Climate Change Morons Invade London


Think of London after dark. Moped banditos, machete honchos, steak knifers looking for ribs.

Millions of hard-working peoploids hopping
through a human sewer of multi-culti chaos. Exhausted, clean-living wage-donkeys grabbing a five-quid sandwich and a six-quid pint on the way home to bolt the door on the rabbit-hutch that keeps rape at bay but costs half their salary.

It's bloody well hard enough to get by but now you can't get home / across town / a drink because every last spare inch is 'occupied' by bored unemployable spoiled-brat climate-change poseurs who want to mock your attempt to survive by dancing in the gutters you are struggling to stay out of.
Because they can afford it.
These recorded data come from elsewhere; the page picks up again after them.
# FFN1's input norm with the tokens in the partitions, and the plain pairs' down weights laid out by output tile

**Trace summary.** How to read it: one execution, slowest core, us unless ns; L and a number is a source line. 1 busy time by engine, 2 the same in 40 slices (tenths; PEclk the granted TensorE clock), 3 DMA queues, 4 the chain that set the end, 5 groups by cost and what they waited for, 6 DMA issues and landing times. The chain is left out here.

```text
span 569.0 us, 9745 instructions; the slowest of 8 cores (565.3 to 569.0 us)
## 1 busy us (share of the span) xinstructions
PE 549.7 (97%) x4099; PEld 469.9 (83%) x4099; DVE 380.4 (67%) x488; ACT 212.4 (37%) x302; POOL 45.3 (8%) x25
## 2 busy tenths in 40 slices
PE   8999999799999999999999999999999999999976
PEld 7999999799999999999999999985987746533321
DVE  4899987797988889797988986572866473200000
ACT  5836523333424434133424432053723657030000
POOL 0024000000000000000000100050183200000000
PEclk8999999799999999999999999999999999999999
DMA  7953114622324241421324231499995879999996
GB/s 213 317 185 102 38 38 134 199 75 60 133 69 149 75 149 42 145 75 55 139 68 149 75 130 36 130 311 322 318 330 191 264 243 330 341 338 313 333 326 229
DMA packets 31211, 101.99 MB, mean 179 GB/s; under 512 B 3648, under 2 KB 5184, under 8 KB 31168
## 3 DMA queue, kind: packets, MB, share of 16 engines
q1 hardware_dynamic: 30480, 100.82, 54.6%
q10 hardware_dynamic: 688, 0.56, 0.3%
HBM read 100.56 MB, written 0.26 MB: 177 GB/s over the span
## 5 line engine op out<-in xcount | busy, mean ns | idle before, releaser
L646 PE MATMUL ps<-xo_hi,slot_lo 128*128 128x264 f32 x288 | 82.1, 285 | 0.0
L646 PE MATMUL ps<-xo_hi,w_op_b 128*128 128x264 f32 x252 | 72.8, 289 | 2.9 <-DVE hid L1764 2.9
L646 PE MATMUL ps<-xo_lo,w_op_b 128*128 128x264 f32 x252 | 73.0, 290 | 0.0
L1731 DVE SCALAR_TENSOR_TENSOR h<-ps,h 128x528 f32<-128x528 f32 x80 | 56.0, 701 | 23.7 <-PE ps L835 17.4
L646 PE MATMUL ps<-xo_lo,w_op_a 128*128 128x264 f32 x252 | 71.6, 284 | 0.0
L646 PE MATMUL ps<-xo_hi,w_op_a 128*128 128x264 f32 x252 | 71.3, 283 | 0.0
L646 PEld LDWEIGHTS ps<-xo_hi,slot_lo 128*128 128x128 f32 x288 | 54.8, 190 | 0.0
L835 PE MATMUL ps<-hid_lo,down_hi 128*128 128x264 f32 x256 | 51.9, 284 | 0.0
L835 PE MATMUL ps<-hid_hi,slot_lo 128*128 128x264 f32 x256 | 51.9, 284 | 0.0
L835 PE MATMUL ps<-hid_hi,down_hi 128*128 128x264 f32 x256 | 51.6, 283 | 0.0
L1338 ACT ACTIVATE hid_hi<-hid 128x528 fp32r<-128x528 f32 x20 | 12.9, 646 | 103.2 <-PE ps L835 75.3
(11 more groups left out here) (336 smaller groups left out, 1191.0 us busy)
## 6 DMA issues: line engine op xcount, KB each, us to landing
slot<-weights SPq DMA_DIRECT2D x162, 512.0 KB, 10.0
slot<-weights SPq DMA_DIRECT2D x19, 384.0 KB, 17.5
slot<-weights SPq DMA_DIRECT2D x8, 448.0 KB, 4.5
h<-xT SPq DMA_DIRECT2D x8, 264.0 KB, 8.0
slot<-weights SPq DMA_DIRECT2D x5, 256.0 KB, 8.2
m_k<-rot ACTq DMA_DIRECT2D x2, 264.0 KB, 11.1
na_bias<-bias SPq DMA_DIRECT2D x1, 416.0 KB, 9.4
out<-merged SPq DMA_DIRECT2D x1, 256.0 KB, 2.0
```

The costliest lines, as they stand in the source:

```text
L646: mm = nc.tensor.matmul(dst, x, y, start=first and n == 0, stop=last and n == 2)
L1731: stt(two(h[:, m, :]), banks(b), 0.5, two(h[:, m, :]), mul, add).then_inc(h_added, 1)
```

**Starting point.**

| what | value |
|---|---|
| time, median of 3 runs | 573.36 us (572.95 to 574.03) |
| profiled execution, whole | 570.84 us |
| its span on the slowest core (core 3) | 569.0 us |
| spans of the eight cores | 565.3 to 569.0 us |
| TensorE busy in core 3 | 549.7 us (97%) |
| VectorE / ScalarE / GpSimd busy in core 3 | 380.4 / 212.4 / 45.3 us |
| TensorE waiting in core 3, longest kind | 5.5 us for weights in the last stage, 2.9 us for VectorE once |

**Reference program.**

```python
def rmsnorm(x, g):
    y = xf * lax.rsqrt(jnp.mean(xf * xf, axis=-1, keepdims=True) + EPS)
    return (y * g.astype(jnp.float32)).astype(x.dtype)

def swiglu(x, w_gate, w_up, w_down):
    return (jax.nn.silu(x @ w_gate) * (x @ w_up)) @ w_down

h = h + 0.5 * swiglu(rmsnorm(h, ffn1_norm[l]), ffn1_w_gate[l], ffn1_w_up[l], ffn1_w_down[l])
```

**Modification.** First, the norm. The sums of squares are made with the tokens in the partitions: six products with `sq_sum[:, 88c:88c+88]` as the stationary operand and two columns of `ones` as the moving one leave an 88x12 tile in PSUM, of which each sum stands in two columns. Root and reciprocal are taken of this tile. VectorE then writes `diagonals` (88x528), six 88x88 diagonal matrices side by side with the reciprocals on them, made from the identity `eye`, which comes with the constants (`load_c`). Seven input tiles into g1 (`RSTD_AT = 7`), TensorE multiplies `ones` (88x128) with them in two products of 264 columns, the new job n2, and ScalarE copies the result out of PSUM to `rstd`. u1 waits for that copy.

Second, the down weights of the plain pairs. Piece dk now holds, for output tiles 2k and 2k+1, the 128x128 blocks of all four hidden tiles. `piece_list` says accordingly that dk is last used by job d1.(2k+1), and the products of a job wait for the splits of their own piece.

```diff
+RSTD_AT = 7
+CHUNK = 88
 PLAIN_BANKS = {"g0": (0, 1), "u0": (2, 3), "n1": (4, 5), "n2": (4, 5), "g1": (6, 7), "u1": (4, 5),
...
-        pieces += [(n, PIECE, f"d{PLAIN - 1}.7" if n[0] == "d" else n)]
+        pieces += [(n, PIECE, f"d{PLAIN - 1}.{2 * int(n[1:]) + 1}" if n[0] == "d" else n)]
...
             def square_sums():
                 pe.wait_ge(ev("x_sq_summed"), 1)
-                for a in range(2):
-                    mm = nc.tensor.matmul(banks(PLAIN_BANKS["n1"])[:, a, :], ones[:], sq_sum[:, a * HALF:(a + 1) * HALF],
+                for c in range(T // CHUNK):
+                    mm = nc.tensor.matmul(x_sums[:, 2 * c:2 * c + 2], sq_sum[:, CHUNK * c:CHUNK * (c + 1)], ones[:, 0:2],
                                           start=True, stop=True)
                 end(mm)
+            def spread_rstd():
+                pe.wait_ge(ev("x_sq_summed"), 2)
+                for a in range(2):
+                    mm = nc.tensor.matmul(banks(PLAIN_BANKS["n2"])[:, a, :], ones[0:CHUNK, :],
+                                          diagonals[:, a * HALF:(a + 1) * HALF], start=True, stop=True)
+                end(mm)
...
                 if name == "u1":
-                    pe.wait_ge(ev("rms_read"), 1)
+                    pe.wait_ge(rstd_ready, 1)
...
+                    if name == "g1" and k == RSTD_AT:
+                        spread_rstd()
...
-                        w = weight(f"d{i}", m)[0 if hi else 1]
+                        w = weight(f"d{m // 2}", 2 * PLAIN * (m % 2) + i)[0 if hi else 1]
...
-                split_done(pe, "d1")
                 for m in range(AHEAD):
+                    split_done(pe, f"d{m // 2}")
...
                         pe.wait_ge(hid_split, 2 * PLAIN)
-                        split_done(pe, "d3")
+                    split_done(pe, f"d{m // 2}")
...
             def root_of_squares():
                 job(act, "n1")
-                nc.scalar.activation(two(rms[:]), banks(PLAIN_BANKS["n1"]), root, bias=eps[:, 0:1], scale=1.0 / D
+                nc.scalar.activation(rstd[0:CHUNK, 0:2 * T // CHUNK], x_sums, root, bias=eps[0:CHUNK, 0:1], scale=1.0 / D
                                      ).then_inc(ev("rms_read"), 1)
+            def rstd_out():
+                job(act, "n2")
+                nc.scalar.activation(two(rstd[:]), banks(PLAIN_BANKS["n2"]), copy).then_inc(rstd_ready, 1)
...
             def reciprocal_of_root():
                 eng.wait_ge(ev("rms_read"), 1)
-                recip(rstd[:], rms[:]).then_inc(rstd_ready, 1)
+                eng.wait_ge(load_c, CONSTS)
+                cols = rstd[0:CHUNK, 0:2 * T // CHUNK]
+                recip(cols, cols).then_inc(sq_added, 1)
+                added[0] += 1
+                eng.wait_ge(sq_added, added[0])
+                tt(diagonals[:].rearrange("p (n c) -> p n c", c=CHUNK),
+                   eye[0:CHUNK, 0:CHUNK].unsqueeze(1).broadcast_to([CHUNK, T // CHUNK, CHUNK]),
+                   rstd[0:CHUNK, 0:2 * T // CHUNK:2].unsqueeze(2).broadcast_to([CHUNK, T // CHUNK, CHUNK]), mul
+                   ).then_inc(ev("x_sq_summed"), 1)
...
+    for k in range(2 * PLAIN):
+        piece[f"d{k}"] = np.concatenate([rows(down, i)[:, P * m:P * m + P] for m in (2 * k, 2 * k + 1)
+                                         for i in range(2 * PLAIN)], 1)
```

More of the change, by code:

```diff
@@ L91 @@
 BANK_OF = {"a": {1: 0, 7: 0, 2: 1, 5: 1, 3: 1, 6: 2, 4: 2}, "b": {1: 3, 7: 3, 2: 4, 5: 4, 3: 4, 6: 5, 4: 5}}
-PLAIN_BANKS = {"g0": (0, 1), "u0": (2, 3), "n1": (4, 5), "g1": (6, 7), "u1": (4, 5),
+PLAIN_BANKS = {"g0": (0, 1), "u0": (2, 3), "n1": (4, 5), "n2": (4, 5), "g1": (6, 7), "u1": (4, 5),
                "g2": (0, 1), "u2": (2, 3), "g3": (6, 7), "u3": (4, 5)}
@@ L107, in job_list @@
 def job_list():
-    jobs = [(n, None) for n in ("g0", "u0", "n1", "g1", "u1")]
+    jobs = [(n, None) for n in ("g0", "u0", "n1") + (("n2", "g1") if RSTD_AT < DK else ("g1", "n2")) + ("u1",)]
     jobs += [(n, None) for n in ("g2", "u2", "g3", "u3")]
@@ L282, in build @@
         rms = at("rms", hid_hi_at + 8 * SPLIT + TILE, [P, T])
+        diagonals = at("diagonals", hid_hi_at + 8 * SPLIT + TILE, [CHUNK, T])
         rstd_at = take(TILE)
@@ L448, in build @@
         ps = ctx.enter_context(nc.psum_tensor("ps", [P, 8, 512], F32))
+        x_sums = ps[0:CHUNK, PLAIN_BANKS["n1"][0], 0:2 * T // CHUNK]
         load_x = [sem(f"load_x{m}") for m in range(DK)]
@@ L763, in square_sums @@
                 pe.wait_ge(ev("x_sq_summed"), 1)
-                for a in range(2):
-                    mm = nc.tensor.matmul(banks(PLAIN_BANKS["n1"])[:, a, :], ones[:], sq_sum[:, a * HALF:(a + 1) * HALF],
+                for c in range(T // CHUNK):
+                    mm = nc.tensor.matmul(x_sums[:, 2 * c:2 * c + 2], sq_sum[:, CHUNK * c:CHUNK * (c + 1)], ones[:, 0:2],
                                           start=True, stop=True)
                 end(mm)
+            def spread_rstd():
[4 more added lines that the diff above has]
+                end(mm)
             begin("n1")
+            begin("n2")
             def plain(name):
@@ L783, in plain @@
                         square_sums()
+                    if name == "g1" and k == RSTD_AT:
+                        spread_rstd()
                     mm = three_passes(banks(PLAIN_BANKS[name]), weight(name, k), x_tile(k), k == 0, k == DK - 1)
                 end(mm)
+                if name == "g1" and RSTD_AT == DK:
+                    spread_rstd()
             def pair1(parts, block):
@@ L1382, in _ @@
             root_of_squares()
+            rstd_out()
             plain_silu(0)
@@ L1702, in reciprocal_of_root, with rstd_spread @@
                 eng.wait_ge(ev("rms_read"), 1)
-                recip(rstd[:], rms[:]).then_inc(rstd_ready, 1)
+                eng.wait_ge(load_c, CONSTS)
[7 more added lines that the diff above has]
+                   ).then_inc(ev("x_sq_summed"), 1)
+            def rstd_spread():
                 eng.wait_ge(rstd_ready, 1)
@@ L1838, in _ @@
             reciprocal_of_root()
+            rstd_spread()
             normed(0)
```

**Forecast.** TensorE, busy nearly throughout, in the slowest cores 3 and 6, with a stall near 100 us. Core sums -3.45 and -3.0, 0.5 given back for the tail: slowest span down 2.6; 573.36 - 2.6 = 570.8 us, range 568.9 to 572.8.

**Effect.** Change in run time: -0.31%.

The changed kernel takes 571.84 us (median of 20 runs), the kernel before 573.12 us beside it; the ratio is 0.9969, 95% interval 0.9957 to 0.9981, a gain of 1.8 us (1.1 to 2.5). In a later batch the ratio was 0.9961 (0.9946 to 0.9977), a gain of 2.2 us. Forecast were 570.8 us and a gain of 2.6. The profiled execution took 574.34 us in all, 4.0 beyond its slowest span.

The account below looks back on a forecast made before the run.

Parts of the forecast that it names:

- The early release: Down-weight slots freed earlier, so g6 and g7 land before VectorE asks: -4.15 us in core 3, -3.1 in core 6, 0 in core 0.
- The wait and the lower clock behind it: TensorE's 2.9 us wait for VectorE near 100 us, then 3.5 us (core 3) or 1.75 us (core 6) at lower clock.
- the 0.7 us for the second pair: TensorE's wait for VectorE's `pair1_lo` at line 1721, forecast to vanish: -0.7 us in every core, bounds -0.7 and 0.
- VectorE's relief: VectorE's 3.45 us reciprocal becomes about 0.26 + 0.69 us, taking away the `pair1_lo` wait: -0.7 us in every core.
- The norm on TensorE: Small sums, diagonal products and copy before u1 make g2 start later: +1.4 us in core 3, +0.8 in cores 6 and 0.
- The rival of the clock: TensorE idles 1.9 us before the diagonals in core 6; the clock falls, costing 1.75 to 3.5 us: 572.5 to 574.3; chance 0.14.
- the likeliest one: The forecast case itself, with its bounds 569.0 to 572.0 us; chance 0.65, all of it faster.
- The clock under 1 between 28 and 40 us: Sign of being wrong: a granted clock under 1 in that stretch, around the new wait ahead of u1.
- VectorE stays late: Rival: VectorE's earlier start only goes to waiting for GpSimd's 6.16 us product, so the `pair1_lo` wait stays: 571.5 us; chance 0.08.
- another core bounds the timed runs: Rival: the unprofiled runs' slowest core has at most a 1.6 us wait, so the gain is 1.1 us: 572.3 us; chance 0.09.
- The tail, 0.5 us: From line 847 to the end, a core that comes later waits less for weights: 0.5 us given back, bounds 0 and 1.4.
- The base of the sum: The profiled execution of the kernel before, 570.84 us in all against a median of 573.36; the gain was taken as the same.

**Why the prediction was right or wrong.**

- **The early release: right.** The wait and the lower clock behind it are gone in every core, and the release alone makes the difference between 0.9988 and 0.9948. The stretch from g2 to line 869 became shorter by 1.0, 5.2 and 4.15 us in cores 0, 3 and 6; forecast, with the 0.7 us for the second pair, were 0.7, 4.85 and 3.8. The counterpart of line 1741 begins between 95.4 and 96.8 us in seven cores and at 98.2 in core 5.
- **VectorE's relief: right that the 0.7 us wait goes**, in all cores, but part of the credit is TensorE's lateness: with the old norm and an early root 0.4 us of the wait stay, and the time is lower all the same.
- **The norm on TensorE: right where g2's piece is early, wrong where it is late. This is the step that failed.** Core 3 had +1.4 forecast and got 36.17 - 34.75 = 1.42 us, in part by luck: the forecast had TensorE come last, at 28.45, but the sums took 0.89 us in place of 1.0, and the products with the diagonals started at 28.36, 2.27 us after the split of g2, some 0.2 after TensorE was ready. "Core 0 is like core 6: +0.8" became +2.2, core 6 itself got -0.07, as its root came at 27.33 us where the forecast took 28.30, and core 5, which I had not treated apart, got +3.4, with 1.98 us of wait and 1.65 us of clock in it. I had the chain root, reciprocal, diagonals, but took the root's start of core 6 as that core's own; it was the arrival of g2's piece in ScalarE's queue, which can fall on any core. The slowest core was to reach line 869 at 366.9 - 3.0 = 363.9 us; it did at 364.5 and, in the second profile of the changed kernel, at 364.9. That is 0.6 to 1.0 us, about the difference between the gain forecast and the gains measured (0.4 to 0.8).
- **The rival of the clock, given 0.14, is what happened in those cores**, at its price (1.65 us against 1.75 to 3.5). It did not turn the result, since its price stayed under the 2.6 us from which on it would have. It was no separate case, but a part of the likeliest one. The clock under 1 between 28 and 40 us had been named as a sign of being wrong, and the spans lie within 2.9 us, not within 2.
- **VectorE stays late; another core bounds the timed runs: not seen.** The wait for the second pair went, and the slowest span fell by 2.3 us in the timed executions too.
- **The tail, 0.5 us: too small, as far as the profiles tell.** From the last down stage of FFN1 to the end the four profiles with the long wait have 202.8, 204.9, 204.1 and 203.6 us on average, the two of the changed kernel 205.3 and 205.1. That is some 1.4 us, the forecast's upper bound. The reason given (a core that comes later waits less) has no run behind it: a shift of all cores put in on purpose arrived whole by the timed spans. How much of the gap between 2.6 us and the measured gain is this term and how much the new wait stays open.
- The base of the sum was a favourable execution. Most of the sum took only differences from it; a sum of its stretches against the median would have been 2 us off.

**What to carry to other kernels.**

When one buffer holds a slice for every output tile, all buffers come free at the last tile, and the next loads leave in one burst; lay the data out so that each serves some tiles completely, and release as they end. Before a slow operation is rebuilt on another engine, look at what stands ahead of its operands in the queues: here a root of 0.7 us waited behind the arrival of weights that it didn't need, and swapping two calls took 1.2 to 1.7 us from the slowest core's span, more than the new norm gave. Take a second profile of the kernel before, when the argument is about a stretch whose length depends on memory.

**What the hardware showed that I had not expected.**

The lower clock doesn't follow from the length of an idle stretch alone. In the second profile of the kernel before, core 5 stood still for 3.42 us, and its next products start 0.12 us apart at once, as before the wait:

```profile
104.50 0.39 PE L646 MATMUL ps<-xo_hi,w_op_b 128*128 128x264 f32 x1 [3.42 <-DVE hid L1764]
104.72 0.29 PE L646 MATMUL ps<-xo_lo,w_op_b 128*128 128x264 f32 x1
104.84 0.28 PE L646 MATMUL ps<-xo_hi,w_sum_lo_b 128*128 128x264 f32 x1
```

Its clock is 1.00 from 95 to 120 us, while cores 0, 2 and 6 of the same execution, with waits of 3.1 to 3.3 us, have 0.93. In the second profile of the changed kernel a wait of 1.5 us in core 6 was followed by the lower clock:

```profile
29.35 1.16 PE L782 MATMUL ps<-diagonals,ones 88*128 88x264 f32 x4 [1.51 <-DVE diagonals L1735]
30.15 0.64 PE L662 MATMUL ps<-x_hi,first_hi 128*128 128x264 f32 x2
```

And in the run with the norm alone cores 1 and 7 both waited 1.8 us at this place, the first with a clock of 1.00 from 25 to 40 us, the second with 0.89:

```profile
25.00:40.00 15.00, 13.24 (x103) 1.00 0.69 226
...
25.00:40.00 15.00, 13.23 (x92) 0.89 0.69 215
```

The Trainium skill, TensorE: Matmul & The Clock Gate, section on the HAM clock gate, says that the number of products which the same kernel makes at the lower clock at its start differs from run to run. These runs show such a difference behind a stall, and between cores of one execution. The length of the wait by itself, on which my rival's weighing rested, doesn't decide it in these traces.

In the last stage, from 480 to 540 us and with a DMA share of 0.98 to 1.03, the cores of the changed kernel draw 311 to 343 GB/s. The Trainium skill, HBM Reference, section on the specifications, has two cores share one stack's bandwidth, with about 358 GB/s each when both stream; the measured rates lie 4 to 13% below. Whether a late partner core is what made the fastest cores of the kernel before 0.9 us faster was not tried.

Armed with their toilet-paper 'degrees' in gender-pants and eco-flam.

Rebels without a claw, so rebellious they ain't got time to make their beds in mummy's basement. Stoned, dumb, semi-literate slackers, chanting like slaves, mouths gaping with infantile joy.
      'Look Mama! I made a poo poo!"

Shouting at the TV cameras and taking selfies. Howling their virtue to their Instagram clones and fingering their cammo pants at every dozen likes. An anal-retention army of dullard sheep.

Oh, the originality of the Climate Change panic. The sky is falling! Odin is angry! The Gods will punish you for sinning! Isis demands a sacrifice!

I had really got bored with class war, but these eco-droogs put me back in touch with my inner water-cannon. Hose the reeking buggers off the street.

Think of London when the sun comes up. Police too busy with climate cretins to arrest the killers prowling the dirty streets. More garbage on the dirty streets. Another tidal wave of abandoned vegan-latte styrofoam cups. Another soggy heap of crass, virtuous placards, chucked in the dirty streets where Londoners live.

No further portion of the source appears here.